[THE TASK]: What lines in the material hold the string "themselves"? Return every one of them.

[DATA IN THIS EXERCISE]:
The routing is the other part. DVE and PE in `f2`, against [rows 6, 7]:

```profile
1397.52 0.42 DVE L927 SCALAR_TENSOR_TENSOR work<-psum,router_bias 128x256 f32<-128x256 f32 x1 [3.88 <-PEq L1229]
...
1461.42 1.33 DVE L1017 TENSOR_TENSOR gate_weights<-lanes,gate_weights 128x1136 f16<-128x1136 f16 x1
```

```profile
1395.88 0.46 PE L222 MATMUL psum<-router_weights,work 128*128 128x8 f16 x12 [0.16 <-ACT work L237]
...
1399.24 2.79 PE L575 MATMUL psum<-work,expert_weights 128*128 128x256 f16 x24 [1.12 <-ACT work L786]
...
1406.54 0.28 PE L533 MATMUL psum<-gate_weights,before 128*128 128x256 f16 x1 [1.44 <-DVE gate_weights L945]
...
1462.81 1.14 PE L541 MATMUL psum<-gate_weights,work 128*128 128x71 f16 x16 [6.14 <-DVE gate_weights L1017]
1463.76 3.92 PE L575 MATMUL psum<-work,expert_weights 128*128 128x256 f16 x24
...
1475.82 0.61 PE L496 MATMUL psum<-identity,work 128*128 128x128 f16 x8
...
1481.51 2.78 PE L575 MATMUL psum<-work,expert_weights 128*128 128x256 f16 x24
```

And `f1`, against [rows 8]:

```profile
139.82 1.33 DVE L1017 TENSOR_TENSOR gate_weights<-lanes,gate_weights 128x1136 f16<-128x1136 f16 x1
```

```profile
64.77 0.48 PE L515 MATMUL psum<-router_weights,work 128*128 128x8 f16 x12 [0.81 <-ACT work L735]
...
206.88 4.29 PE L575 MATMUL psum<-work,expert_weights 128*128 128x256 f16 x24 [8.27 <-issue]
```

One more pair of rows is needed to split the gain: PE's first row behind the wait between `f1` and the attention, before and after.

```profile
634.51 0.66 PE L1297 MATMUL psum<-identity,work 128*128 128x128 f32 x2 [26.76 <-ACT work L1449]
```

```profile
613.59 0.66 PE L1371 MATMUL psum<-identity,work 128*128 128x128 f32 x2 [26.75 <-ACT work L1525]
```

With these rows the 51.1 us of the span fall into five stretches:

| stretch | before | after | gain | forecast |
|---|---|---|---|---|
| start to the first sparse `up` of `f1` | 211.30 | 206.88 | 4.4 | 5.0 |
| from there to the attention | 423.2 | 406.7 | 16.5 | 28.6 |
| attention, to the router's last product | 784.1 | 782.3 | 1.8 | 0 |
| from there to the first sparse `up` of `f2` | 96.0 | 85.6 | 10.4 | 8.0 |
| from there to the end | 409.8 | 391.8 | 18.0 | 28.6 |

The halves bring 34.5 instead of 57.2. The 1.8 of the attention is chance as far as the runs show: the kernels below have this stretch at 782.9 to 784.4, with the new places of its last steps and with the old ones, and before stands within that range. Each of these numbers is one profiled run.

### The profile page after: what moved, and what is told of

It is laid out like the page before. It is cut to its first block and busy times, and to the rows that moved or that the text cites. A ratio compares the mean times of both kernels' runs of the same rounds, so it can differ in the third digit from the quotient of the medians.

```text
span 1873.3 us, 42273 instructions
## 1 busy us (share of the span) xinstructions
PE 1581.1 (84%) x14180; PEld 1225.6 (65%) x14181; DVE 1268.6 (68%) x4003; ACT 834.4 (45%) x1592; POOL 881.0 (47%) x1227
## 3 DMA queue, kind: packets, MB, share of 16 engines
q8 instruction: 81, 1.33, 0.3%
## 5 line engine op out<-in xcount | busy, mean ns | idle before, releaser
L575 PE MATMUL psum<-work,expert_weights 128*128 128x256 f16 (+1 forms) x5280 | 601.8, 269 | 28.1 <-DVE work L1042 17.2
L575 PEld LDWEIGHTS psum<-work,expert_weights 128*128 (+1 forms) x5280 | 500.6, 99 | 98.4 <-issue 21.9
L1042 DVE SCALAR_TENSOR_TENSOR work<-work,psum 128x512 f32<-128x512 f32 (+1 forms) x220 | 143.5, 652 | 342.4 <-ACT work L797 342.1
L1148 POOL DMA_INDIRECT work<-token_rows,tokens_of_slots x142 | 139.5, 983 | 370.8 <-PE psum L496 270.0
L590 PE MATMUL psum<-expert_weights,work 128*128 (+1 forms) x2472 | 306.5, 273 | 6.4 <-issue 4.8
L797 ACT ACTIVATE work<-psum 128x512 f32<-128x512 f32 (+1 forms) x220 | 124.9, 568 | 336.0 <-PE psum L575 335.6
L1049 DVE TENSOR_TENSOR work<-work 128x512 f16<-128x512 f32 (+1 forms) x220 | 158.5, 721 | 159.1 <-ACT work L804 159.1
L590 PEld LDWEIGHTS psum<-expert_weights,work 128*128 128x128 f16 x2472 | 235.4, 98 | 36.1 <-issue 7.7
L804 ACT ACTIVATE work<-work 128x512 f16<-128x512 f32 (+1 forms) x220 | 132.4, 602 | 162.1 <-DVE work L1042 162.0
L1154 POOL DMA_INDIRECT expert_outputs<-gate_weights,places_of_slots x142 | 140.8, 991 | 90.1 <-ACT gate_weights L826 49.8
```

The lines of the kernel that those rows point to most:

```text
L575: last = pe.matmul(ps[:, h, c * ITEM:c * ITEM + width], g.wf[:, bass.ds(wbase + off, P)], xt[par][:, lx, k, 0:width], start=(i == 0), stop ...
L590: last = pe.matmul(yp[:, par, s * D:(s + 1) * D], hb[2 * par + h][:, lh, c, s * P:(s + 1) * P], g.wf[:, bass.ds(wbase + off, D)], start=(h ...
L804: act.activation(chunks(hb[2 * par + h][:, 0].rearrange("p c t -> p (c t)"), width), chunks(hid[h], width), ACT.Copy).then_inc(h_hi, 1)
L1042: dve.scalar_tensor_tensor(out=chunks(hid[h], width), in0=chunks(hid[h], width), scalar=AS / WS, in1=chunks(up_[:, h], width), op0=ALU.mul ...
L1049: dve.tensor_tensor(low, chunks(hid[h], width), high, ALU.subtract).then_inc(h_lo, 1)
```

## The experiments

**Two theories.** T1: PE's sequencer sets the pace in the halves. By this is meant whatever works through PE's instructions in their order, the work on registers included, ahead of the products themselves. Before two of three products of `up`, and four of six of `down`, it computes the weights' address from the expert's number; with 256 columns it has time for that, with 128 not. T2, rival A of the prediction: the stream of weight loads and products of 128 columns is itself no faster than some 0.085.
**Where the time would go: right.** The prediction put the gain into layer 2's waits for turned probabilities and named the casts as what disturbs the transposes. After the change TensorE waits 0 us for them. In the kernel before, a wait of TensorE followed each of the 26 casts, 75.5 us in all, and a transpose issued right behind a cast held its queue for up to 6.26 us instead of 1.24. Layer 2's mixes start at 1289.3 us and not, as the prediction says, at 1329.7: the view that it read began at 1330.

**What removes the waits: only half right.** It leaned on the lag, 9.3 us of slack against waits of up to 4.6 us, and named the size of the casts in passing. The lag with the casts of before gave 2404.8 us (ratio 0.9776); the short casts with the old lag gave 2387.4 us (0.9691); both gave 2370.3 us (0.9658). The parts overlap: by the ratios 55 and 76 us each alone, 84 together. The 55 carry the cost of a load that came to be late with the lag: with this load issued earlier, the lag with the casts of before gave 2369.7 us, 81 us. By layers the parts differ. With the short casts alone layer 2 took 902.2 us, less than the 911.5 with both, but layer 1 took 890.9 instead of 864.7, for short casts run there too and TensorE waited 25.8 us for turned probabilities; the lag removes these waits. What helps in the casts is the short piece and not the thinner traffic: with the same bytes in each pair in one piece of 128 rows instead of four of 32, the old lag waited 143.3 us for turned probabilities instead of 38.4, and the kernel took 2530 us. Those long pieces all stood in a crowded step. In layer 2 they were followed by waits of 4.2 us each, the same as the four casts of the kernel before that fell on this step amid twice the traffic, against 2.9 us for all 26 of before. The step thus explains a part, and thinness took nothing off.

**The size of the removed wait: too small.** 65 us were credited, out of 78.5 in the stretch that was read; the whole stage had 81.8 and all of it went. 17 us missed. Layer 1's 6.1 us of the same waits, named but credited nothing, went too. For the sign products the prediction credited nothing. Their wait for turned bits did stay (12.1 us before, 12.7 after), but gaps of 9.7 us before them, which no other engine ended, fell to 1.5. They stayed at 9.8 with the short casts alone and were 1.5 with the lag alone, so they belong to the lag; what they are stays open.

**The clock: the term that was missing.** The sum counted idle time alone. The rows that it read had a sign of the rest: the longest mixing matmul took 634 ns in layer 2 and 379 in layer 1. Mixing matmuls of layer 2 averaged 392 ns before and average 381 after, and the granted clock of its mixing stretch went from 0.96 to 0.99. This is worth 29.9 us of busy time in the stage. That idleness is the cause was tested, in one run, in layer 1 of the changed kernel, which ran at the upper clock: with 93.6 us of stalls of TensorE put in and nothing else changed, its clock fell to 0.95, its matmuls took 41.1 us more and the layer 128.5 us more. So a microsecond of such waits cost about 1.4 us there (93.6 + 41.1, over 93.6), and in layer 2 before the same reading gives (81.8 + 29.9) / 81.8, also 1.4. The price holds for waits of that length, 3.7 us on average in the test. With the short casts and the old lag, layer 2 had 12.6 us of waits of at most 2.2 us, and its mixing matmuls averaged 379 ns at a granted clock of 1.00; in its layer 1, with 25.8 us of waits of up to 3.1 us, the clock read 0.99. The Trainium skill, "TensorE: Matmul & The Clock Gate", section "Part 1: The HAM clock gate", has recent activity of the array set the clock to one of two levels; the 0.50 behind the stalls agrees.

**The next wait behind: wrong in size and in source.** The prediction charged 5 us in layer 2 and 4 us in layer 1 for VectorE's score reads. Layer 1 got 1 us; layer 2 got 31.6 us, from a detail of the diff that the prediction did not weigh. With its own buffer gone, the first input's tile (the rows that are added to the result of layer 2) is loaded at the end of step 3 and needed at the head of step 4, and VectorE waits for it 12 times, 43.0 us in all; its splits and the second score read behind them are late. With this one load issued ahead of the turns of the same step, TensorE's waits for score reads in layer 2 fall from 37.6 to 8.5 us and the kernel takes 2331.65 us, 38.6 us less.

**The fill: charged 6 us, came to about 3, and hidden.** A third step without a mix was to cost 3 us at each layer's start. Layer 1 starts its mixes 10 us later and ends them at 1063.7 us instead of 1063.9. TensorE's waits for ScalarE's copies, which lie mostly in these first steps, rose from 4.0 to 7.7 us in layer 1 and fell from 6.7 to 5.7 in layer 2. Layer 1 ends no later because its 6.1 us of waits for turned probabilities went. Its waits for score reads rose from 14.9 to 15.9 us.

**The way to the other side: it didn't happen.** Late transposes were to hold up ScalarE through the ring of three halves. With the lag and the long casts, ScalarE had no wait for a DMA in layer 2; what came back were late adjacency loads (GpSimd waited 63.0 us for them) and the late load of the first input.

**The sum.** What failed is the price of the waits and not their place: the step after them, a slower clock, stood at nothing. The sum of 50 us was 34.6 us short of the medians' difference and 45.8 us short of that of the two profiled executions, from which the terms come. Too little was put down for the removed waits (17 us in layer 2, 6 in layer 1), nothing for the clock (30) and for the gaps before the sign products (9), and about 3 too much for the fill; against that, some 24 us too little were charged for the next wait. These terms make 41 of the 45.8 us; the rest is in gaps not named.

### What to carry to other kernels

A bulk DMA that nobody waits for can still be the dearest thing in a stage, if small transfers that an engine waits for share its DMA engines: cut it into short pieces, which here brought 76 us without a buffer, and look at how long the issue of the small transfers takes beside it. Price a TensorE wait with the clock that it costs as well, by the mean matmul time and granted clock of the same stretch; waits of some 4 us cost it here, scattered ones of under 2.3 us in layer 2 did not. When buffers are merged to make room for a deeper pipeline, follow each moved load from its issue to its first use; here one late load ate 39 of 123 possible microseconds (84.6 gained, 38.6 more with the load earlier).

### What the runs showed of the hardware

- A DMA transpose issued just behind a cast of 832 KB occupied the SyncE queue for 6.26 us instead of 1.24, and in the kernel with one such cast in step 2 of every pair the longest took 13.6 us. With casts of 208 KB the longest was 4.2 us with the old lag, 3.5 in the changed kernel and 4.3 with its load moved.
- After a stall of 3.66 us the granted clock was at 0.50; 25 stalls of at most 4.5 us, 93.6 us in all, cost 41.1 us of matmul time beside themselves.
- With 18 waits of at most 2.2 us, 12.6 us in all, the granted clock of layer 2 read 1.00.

[EXERCISE ANSWER]:
**Two theories.** T1: PE's sequencer sets the pace in the halves. By this is meant whatever works through PE's instructions in their order, the work on registers included, ahead of the products themselves. Before two of three products of `up`, and four of six of `down`, it computes the weights' address from the expert's number; with 256 columns it has time for that, with 128 not. T2, rival A of the prediction: the stream of weight loads and products of 128 columns is itself no faster than some 0.085.
- After a stall of 3.66 us the granted clock was at 0.50; 25 stalls of at most 4.5 us, 93.6 us in all, cost 41.1 us of matmul time beside themselves.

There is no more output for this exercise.